6. Diversos suspeitam de diferentes coisas a respeito das sete vindictas de Caim, e assim afirmam que seu primeiro pecado foi não haver repartido justamente (Gn 4,2); o segundo ter inveja de seu irmão; o terceiro ter obrado com dolo quando disse: “ Vamos ao campo” (Gn 4,8); o quarto privado a vida dele; o quinto negar descaradamente: “ Não sei. Sou acaso o guarda de meu irmão?” (Gn 4,9); o sexto ter condenado a si mesmo: “ minha culpa é demasiado grande para que eu possa ser perdoado” (Gn 4,13); o sétimo não ter feito penitência nem quando após ter sido condenado, a exemplo dos ninivitas e de Ezequias, rei de Judá, que a força de lágrimas atrasaram uma morte eminente (2Rs 20, 1-3).
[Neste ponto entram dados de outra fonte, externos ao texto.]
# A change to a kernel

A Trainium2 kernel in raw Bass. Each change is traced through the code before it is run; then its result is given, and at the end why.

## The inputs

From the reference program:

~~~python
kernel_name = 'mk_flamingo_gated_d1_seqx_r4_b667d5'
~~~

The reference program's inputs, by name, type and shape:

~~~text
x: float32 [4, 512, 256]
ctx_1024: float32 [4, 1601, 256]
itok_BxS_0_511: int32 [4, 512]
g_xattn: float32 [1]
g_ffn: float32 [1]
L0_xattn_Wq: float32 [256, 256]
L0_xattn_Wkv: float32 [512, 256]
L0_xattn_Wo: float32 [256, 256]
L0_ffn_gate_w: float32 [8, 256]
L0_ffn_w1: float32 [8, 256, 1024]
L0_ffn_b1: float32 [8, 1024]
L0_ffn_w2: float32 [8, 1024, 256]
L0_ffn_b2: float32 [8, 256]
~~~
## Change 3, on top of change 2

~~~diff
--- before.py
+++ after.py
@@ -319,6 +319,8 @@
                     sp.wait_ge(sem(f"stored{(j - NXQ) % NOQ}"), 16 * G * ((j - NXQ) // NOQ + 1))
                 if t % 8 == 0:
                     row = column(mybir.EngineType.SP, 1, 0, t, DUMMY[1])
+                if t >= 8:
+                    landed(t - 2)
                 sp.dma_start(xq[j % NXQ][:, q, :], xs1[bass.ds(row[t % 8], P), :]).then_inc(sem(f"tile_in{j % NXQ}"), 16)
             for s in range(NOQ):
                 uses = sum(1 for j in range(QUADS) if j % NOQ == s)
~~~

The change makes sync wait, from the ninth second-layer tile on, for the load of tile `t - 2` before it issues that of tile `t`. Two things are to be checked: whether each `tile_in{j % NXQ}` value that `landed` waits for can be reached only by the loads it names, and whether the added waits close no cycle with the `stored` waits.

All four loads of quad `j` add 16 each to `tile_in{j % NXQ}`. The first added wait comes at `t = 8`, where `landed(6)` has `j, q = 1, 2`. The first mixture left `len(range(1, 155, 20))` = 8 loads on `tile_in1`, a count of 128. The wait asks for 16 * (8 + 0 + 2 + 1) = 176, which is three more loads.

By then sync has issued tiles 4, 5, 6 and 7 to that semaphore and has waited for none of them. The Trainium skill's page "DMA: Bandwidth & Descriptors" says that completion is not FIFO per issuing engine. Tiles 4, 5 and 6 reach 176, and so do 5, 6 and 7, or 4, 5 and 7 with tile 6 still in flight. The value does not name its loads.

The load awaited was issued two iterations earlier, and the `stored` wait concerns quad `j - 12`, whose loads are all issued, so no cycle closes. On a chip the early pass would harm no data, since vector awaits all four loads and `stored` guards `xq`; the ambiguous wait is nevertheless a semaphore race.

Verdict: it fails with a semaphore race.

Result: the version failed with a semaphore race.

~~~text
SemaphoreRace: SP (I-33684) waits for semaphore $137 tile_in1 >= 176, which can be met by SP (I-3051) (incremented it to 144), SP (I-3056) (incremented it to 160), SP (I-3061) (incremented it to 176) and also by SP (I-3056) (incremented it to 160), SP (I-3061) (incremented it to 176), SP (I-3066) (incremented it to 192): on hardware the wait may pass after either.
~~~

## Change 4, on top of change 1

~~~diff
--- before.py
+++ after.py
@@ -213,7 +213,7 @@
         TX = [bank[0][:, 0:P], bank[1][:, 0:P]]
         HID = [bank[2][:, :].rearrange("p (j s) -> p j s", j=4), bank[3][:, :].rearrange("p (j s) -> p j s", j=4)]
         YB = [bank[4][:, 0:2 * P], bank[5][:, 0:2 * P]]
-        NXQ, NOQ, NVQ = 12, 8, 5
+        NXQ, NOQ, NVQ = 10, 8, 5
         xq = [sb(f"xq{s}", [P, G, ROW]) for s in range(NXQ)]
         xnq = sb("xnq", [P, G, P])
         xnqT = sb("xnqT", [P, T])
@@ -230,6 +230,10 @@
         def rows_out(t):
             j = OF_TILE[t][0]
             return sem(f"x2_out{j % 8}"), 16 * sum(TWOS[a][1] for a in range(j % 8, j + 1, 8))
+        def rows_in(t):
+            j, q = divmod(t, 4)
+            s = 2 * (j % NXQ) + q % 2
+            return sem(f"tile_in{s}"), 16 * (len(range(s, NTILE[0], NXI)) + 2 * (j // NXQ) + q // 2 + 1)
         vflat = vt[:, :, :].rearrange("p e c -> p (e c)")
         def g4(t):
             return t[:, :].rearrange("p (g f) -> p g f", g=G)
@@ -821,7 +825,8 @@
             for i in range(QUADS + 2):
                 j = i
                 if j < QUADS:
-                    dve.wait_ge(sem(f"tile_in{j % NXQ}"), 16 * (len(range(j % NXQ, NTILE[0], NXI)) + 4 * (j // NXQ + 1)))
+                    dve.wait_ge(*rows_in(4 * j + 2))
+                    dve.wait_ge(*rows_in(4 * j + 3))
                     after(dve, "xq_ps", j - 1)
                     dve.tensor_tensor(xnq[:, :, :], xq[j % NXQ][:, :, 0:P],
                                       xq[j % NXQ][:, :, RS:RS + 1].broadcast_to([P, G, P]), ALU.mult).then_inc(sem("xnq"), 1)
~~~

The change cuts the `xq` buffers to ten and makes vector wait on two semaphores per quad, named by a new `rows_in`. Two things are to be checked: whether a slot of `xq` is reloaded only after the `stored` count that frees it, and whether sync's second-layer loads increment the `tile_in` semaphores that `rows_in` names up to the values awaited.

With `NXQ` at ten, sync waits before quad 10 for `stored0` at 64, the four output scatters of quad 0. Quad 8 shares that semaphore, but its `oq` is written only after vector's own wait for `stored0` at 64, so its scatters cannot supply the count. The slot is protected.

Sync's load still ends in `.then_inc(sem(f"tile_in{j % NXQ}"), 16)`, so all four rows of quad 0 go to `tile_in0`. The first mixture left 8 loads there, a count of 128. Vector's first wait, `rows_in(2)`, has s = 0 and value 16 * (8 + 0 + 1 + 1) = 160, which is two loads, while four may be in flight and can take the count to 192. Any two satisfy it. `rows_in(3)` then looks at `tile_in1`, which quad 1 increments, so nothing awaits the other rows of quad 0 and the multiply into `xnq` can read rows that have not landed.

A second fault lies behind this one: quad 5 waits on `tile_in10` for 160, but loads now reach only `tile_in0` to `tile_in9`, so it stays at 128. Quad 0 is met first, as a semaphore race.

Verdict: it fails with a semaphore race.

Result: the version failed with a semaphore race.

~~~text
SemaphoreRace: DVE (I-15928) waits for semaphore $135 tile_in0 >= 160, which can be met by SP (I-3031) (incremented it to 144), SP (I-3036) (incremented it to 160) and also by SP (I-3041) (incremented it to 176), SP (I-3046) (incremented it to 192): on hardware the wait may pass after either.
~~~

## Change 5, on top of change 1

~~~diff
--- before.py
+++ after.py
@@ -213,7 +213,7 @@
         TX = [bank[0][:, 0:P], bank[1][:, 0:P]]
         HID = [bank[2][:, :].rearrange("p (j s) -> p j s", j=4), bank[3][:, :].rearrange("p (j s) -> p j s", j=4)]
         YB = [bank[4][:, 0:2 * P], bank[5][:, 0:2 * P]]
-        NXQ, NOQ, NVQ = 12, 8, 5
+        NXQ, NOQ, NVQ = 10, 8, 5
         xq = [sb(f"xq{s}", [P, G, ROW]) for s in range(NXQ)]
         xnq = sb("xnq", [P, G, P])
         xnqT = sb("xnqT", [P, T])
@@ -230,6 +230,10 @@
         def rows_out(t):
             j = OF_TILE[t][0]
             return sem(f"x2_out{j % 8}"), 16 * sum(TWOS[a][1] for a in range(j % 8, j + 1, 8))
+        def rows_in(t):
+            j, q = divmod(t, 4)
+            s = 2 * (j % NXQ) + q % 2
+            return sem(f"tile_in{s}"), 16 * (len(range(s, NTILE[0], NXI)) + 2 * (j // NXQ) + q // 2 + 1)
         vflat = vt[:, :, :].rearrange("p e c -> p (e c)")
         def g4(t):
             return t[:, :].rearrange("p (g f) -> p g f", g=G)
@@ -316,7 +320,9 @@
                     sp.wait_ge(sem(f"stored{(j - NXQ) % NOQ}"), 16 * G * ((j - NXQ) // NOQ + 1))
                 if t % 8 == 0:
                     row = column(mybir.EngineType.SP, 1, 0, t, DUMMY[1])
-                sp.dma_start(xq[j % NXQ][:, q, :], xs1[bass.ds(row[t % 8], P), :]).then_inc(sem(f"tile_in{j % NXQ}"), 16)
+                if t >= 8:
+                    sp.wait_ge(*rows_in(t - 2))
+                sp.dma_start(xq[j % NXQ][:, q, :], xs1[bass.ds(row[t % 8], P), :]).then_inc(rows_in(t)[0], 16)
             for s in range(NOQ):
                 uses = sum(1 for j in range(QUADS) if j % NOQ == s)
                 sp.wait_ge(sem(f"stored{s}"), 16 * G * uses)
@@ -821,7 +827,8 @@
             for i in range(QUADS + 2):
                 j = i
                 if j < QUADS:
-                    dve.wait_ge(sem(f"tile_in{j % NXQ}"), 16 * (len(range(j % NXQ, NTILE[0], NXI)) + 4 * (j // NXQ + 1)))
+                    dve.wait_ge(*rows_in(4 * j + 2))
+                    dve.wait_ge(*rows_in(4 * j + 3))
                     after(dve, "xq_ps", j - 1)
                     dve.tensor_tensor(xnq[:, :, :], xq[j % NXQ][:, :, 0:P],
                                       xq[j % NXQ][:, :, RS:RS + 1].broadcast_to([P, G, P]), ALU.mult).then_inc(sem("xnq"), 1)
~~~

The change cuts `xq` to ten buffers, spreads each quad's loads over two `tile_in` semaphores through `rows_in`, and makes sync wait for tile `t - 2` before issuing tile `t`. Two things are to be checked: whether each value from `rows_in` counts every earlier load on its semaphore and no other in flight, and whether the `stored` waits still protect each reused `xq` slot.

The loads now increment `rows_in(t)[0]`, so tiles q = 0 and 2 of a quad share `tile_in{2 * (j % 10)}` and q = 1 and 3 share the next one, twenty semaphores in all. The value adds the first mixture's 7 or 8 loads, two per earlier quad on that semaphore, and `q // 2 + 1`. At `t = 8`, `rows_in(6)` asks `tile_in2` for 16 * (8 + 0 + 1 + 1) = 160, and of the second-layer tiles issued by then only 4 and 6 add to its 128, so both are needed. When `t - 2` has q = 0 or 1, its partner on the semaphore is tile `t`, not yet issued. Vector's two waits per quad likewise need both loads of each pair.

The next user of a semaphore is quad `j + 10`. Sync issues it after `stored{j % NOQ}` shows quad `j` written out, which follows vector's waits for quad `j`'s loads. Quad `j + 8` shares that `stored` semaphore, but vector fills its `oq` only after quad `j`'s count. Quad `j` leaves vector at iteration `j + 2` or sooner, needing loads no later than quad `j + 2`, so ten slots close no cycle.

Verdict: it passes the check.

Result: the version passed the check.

E dizem que Deus clementíssimo o conservou até a sétima geração para que pelo menos, angustiado por tantos males e pela tristeza de uma vida tão longa, fizesse penitência e merecesse ser absolvido.
7. Alguns interpretam o número sete como pleno e perfeito reunindo testemunhos em muitas passagens das escrituras, e cujo sentido é do mesmo modo como inteiramente acima foi construído, que aquele que privou a vida de Caim havia libertado o próprio de imensa expiação e de passagem totalmente a pena de morte.
8. Mas tem também os que recorrem à interrogação de Pedro no evangelho e repetem: “ Senhor, quantas vezes pecará meu irmão contra mim e terei que perdoar ? Até sete vezes ? Disse-lhe Jesus: não digo que até sete vezes, mas sim setenta vezes sete vezes (Mt 18, 21-22).” E imaginam que a morte ou o pecado na sétima geração guardasse os sábados, quando Enoc foi subitamente arrebatado “ e não foi encontrado, porque lhe transladou o Senhor (Hb 11, 5).” Sobre o setenta e também o sete conforme esta explicação: com o advento do Cristo deixou na verdade de existir a culpa, pois o aguilhão foi quebrado.
9. Vou me referir todavia a outra opinião, para que não pareça que passo por alto. Alguns entendem o ano sétimo da remissão (Dt 15, 1) o quinquagésimo do jubileu e o quatrocentos e noventa que é o que entendem por “ setenta vezes sete vezes” de diversos modos, e afirmam que por este motivo se coloca cinquenta e quinhentos como número sagrado no evangelho na posição dos devedores (Lc 7, 41), e o quinquagésimo Salmo como da Penitência (Salmo 50), que se compõe de sete septenários e salta ao princípio da “ogdoada”. Não quero estender-me mais; basta o dito até aqui, pois com as ideias que fui derramando poderás tu mesmo compor uma dissertação tão ingente como um bosque, sobretudo sabendo que Orígenes ditou seus livros duodécimo e décimo terceiro sobre o Gênesis em torno somente desta questão.